Steps to deploy Connected Cache cache node to Linux
Within the Azure portal, navigate to the Deployment tab of your cache node and copy the deployment command.
Download the Linux deployment package using the option at the top of the Cache Node Configuration page and extract the package onto the host machine.
Open a command line window as administrator on the host machine, then change directory to the extracted deployment package.
Note
- If you're deploying your cache node to a host machine that uses a TLS-inspecting proxy (e.g. ZScaler), ensure that you've configured the proxy settings for your cache node, then place the proxy certificate file (.pem) in the extracted deployment package directory and add
proxytlscertificatepath="/path/to/pem/file"

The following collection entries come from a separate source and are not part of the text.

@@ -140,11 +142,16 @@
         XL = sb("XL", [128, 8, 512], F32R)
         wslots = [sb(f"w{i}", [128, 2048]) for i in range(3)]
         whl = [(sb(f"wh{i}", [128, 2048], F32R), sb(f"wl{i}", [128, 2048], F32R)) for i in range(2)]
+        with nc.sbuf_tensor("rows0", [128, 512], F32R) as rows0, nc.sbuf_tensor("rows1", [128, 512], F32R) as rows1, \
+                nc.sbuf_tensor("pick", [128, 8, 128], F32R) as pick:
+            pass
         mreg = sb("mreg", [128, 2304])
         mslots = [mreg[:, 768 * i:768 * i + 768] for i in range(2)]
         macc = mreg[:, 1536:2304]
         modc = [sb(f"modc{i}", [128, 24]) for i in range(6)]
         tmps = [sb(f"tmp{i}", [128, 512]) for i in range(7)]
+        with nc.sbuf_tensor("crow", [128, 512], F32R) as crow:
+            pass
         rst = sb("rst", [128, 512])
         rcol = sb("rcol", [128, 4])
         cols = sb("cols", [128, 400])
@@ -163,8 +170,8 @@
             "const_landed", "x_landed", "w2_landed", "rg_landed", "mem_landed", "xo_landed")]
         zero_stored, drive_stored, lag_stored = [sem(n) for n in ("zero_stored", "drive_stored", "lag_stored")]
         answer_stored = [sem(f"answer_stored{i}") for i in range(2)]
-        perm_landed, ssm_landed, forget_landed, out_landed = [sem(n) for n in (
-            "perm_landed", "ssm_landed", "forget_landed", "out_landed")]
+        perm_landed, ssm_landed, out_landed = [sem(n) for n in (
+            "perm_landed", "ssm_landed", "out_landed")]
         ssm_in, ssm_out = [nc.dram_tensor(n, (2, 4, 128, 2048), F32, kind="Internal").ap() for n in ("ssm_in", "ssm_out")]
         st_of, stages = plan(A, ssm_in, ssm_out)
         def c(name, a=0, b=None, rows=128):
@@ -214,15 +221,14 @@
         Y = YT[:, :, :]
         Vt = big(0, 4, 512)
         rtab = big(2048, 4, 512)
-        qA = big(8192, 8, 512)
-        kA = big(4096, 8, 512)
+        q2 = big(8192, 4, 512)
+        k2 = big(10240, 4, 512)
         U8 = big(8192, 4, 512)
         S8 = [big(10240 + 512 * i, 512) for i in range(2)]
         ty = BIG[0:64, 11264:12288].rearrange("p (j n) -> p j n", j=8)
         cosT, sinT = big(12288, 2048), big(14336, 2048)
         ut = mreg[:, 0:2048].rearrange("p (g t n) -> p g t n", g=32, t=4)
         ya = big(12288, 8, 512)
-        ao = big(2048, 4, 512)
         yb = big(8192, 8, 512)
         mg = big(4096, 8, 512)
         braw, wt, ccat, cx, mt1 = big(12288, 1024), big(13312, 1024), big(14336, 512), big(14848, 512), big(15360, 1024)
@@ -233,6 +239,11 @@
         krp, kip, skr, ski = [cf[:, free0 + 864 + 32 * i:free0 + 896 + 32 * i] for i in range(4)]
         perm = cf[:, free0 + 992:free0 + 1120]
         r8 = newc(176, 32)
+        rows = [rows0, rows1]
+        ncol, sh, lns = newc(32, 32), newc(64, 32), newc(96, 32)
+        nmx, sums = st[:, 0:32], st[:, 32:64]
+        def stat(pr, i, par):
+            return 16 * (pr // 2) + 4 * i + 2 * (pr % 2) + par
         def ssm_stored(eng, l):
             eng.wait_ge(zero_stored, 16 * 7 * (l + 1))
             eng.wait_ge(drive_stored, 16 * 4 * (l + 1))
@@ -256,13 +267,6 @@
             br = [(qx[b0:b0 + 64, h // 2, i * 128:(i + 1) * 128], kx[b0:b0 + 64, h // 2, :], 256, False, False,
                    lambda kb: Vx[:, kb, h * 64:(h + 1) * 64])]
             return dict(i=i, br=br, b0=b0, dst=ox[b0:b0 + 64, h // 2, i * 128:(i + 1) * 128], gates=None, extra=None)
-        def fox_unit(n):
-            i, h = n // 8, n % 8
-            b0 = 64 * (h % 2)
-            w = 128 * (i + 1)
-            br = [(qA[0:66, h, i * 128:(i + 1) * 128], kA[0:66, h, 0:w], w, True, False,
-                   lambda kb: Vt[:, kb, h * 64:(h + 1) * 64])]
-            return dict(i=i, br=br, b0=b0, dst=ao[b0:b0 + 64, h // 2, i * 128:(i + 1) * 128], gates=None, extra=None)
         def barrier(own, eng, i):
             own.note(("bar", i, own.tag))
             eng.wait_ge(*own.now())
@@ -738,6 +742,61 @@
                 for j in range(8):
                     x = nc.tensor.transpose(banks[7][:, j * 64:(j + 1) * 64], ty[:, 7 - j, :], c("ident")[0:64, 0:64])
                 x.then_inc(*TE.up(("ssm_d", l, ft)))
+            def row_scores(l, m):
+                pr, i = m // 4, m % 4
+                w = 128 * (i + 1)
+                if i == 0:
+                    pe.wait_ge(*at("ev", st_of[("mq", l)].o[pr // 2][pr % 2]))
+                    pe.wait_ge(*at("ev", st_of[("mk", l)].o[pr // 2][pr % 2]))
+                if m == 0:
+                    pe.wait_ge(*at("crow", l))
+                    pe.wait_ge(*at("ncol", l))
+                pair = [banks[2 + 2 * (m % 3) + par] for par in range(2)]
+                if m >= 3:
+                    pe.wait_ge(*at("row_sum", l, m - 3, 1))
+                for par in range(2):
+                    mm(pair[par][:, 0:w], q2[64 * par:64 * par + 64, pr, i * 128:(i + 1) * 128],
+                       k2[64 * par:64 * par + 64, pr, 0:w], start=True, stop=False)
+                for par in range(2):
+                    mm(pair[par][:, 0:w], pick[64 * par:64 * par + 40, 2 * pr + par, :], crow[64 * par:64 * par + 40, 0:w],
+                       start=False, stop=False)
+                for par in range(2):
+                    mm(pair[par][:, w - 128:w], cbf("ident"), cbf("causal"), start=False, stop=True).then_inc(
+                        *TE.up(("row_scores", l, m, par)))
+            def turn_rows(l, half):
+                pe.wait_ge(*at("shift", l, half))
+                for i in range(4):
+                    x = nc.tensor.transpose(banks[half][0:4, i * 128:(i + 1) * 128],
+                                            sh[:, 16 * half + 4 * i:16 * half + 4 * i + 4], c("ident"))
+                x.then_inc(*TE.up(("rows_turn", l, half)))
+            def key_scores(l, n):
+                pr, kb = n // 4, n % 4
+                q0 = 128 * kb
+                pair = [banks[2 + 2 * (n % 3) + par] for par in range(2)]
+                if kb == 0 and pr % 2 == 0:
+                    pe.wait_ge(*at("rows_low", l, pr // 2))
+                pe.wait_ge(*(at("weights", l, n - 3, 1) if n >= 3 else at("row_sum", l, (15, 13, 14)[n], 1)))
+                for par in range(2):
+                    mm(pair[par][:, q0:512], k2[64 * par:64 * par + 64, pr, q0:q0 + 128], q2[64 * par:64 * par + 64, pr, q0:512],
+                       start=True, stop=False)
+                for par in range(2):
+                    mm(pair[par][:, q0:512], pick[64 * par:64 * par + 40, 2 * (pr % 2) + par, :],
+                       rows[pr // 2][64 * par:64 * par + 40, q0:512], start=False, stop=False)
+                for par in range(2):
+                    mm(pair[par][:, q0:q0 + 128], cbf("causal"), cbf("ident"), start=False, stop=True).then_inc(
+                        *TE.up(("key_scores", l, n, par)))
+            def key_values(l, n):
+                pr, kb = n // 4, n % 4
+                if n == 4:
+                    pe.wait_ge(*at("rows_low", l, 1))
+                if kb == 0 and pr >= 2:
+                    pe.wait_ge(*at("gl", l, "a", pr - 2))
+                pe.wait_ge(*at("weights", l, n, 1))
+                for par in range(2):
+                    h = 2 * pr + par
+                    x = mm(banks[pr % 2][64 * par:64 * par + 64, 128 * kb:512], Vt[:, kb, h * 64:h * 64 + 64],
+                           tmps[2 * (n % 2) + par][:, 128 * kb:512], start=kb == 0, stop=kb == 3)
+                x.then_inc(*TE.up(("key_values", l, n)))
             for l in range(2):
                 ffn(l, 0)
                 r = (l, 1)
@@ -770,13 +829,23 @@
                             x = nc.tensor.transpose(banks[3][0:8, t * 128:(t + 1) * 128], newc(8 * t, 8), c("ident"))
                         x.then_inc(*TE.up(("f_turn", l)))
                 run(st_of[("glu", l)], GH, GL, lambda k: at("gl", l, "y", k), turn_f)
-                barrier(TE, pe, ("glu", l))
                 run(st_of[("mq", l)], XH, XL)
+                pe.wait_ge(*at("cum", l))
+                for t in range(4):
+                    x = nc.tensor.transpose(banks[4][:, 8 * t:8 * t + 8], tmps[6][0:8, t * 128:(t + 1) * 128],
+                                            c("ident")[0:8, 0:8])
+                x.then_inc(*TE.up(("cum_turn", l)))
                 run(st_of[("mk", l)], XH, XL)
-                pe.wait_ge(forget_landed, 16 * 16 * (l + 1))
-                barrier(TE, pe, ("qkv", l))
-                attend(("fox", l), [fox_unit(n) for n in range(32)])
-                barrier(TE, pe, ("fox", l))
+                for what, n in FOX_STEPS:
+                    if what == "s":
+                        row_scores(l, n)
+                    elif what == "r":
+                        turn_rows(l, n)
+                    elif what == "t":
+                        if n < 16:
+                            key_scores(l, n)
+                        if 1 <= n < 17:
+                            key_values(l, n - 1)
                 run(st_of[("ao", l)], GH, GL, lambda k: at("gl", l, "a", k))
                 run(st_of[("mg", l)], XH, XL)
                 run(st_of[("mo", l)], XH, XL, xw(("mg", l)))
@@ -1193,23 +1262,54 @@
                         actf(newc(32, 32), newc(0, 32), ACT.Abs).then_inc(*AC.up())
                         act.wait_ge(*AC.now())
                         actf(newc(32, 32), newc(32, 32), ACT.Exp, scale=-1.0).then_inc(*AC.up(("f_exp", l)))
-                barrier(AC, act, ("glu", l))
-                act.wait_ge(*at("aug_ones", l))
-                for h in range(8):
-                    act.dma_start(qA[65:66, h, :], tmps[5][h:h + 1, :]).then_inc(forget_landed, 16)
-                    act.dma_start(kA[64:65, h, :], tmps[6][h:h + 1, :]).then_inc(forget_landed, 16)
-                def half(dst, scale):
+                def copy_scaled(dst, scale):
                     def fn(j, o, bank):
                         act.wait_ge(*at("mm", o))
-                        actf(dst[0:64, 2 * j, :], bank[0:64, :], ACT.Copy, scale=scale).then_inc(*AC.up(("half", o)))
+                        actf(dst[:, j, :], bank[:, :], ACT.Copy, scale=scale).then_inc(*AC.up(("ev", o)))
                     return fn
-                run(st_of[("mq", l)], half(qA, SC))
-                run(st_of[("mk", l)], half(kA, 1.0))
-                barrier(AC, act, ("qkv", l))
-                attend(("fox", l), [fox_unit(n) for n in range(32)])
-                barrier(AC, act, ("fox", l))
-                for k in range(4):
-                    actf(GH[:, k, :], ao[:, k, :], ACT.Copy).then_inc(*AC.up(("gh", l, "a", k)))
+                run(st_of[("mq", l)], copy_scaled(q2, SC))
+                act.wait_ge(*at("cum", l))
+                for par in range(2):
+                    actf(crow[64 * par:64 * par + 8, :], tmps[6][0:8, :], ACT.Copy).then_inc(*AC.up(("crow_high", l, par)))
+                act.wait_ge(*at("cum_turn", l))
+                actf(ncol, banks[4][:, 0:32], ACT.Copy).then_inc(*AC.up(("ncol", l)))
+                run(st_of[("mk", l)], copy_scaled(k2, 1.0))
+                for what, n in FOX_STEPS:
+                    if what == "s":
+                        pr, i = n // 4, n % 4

to the deployment command.
- If you're deploying your cache node to a host machine that uses a TLS-inspecting proxy (e.g. ZScaler), ensure that you've configured the proxy settings for your cache node, then place the proxy certificate file (.pem) in the extracted deployment package directory and add
Set access permissions to allow the
deploymcc.sh
script within the deployment package directory to execute.Run the deployment command on the host machine.
Note
After redeploying a Linux cache node so that it's migrated to the GA release container, the user must run chmod 777 -R /cachedrivepath
and then restart the Connected Cache container sudo iotedge restart MCC
.
Otherwise the redeployed node will be up and running, but requests for content will fail.

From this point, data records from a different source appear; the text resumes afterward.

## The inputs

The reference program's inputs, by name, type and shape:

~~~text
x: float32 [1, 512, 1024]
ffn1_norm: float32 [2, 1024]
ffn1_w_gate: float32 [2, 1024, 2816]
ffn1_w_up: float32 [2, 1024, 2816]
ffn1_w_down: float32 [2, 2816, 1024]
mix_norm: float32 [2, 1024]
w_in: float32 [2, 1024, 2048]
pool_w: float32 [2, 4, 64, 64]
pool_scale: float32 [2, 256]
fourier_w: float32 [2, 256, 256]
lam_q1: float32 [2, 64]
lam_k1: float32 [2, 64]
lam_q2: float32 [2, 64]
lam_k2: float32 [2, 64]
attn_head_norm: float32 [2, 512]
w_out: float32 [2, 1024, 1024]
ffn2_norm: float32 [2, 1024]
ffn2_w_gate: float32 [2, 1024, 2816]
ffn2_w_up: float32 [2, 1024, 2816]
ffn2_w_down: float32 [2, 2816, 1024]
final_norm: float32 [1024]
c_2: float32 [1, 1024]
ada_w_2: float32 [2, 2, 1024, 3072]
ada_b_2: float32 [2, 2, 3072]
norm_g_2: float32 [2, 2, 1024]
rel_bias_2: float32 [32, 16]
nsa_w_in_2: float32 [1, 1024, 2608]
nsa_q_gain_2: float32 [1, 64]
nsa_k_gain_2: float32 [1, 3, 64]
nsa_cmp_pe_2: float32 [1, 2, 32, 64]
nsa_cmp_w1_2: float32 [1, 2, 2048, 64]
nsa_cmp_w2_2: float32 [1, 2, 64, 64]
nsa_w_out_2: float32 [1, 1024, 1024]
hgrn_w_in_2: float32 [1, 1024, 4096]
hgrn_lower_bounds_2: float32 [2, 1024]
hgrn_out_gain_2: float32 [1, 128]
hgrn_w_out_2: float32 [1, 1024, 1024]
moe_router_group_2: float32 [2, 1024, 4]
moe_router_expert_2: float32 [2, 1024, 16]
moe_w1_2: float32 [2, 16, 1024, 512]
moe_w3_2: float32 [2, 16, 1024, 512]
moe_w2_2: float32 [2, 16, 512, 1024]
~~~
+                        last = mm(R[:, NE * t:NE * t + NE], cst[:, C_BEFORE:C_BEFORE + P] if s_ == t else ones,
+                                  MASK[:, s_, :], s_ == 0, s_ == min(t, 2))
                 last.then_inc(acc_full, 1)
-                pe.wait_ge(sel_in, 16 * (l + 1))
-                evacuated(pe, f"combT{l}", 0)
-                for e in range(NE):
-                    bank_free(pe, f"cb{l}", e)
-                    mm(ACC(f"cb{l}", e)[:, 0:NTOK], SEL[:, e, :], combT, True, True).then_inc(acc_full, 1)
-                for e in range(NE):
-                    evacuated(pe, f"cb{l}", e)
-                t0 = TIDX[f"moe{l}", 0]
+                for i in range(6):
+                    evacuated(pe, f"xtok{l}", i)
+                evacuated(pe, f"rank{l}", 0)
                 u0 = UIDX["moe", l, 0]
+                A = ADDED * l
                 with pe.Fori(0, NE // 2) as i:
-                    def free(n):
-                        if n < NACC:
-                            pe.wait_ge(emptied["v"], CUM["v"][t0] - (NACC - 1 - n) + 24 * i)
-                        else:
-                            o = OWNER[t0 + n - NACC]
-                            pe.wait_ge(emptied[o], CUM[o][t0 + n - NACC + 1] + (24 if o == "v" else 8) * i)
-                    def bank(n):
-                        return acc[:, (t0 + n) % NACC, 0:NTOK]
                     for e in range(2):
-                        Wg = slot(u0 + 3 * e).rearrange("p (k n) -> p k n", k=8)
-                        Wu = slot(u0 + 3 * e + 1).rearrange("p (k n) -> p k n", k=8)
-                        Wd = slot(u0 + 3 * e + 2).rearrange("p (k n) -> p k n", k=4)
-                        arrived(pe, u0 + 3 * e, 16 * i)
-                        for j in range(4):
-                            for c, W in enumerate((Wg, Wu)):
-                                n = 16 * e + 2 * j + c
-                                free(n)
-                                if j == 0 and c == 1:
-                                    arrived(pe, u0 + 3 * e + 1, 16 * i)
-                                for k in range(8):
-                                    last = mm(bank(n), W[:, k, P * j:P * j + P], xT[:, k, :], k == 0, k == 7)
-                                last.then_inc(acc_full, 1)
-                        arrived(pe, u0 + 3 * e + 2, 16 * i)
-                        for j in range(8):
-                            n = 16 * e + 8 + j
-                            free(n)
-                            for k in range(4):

Linux deployment command parameters
Parameter | Description |
---|---|
-customerid |
The unique ID for your Connected Cache Azure resource. This is available in the Azure portal on the Overview page. |
-cachenodeid |
The unique ID for your Connected Cache node. This is available in the Azure portal on the Cache Node Management page. |
-customerkey |
The unique customer key for your Connected Cache Azure resource. This is available in the Azure portal on the Cache Node Configuration page. |
-registrationkey |
The unique registration key for your Connected Cache node. This is available in the Azure portal on the Cache Node Configuration page. This registration key will be refreshed after each successful deployment attempt of this cache node. |
-drivepathandsizeingb |
The drive path and amount of storage that the cache node will use. This should be formatted as "<PATH>,<SIZE>" , where <PATH> is the desired drive path and <SIZE> is the desired size of the cache node in GB. You can specify multiple drives using "<PATH1>,<SIZE1>,<PATH2><SIZE2>..." |
-rebootBypass |
If set to $true , the Connected Cache installation process won't check for pending reboot on the host machine. This is optional and defaults to $false . |
-shouldUseProxy |
If set to $true , the deployed cache node communicates through your proxy server. This is optional and defaults to $false . |
-proxyurl |
The URL of the proxy server for the cache node use. This is optional and only needed if you're using a proxy server. For example, -proxyurl "http://proxy.example.com:8080" . |
-proxytlscertificatepath |
The path of the proxy certificate file in PEM format. This is optional and only needed if you're using a TLS-inspecting proxy. For example, -proxytlscertificatepath="/path/to/pem/file" . |
Steps to point Windows client devices at Connected Cache node
Once you have successfully deployed Connected Cache to your Linux host machine, you need to configure your Windows client devices to request Microsoft content from the Connected Cache node.
You can do this by setting the DOCacheHost or DOCacheHostSource policies via Intune.